The full listing, from first line to last, should be set down again exactly.

************

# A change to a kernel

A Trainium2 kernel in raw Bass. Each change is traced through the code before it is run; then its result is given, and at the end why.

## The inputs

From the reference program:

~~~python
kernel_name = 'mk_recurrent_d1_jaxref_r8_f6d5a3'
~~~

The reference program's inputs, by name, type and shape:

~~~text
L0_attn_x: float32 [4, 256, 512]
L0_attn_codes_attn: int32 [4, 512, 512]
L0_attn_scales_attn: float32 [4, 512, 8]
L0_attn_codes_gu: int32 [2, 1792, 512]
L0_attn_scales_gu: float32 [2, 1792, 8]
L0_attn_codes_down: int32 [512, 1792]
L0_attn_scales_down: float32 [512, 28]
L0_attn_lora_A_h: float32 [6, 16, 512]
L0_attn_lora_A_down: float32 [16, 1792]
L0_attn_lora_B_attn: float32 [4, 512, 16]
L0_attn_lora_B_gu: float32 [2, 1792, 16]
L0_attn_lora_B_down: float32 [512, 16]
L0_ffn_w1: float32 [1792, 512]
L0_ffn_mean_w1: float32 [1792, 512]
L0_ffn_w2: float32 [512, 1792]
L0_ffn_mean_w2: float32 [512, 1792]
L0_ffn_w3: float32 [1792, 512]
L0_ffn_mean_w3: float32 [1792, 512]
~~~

************

■ Your response
# A change to a kernel

A Trainium2 kernel in raw Bass. Each change is traced through the code before it is run; then its result is given, and at the end why.

## The inputs

From the reference program:

~~~python
kernel_name = 'mk_recurrent_d1_jaxref_r8_f6d5a3'
~~~

The reference program's inputs, by name, type and shape:

~~~text
L0_attn_x: float32 [4, 256, 512]
L0_attn_codes_attn: int32 [4, 512, 512]
L0_attn_scales_attn: float32 [4, 512, 8]
L0_attn_codes_gu: int32 [2, 1792, 512]
L0_attn_scales_gu: float32 [2, 1792, 8]
L0_attn_codes_down: int32 [512, 1792]
L0_attn_scales_down: float32 [512, 28]
L0_attn_lora_A_h: float32 [6, 16, 512]
L0_attn_lora_A_down: float32 [16, 1792]
L0_attn_lora_B_attn: float32 [4, 512, 16]
L0_attn_lora_B_gu: float32 [2, 1792, 16]
L0_attn_lora_B_down: float32 [512, 16]
L0_ffn_w1: float32 [1792, 512]
L0_ffn_mean_w1: float32 [1792, 512]
L0_ffn_w2: float32 [512, 1792]
L0_ffn_mean_w2: float32 [512, 1792]
L0_ffn_w3: float32 [1792, 512]
L0_ffn_mean_w3: float32 [1792, 512]
~~~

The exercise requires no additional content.